Having exemplified freedom, experiment, and excess for decades, San Francisco had further to fall than most cities, but the slump was everywhere. “If the late ’60s were about believing in the possibility of fundamental change,” Prose writes, “the 1970s were about the dawning realization that the changes we’d wanted weren’t going to happen.” Disappointment is a difficult feeling to convey over the course of a book-length memoir, a vapor that can condense and sink the narrative. Prose counters this with close focus—we always want to look where she directs us—and an intimate type of insouciance: think of Patti Smith in her white shirt, photographed by Robert Mapplethorpe, or Dick Cavett crossing his legs and nodding.
In the city, Prose relished her friends’ company and the artists and musicians who dropped by their bright second-floor flat on Parnassus Avenue, not far from the gritty allure of the Haight:
Behind our backyard a lushly forested hill rose up to the Langley Porter Psychiatric Institute. I liked telling people that I lived on the grounds of a mental asylum, especially after I felt sane enough so that it seemed like a joke and not a disguised cry for help.

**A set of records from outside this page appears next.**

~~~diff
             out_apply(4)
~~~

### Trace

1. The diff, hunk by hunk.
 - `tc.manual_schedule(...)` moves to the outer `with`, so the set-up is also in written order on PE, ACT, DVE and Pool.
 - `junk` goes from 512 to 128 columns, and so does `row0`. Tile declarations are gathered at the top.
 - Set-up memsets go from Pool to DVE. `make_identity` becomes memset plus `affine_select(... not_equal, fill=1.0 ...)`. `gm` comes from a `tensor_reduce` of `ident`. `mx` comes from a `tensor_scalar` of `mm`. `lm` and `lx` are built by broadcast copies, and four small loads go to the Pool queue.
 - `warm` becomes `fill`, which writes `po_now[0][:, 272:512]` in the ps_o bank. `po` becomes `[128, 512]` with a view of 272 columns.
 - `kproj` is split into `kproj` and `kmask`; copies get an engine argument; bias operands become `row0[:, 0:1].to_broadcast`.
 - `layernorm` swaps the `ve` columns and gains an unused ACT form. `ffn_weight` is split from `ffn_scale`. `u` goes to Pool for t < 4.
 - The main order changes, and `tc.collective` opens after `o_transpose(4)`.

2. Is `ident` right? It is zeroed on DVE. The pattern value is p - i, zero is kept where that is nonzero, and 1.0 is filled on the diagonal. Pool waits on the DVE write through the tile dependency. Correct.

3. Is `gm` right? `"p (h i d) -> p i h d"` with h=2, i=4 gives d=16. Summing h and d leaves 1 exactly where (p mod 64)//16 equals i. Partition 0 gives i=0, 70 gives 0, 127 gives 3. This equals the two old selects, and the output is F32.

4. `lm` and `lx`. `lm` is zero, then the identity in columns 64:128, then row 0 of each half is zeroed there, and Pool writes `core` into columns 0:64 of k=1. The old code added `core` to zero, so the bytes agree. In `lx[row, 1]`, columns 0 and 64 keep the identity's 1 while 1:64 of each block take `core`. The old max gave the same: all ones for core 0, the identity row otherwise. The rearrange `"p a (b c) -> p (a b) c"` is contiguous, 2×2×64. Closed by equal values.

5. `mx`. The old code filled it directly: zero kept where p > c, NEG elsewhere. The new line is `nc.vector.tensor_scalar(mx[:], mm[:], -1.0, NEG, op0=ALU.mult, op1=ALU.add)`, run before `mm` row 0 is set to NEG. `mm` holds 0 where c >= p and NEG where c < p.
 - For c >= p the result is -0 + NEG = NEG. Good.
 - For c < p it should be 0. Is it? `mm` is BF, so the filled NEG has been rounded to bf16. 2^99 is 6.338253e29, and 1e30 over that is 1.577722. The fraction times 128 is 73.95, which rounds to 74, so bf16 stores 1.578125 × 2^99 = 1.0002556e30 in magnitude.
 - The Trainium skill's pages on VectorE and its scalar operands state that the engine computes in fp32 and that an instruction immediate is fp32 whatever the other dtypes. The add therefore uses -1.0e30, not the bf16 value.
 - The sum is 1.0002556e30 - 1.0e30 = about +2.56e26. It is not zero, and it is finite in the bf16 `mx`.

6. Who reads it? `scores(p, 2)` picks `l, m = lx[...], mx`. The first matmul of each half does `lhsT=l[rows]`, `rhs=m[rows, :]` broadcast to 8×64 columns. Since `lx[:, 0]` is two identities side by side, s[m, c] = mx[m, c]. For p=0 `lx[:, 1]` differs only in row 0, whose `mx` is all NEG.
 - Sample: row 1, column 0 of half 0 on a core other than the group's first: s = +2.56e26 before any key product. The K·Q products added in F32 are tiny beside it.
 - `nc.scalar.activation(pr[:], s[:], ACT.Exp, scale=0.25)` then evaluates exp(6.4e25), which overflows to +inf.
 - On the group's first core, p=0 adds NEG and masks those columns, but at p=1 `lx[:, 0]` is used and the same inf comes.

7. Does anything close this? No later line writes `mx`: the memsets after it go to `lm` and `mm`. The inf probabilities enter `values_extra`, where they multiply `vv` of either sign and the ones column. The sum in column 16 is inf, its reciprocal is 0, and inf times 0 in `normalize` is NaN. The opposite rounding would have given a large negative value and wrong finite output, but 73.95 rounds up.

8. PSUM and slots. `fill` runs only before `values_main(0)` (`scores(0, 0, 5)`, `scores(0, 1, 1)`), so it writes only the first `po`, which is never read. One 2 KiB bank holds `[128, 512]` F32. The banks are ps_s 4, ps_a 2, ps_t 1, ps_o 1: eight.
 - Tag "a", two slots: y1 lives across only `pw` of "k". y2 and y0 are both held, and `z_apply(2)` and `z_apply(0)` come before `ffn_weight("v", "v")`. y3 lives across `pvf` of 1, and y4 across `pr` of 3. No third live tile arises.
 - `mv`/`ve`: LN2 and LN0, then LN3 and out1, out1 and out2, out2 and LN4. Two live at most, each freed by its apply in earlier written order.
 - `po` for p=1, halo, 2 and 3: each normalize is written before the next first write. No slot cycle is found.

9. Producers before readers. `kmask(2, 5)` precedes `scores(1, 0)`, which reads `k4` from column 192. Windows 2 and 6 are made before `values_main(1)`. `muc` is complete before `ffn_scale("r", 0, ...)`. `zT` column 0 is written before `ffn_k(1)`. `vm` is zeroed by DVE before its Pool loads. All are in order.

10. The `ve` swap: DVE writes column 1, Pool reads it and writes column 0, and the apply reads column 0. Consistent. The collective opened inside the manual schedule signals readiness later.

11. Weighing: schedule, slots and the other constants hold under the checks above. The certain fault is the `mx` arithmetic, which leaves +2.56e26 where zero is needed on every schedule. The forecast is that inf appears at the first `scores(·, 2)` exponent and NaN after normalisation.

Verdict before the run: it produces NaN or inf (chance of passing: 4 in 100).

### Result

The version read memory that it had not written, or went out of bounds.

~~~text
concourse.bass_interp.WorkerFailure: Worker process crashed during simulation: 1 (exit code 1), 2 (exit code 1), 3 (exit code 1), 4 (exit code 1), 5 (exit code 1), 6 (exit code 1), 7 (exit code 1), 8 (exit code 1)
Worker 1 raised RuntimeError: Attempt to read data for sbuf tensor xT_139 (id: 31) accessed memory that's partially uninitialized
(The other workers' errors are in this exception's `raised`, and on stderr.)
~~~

In Cambridge, while still living with her husband, she had suffered from bouts of agoraphobia so severe that she could hardly leave her apartment without consulting the I Ching. Her life felt unreal: “I veered between periods of paralyzing dread and times of being dangerously trusting and even indifferent to danger.”
So through the summer of 1972 she had quietly packed her belongings and stored them with her parents in New York. She walked away from her husband and her graduate fellowship at Harvard and got a ride with friends who were driving across the country. Her second night in San Francisco, Prose happened on some members of the drag troupe the Cockettes shopping for groceries in costume. Ball-gowned, bearded emissaries of promise, they looked like angels to her, a sign that she had “traded the darkness for the light.”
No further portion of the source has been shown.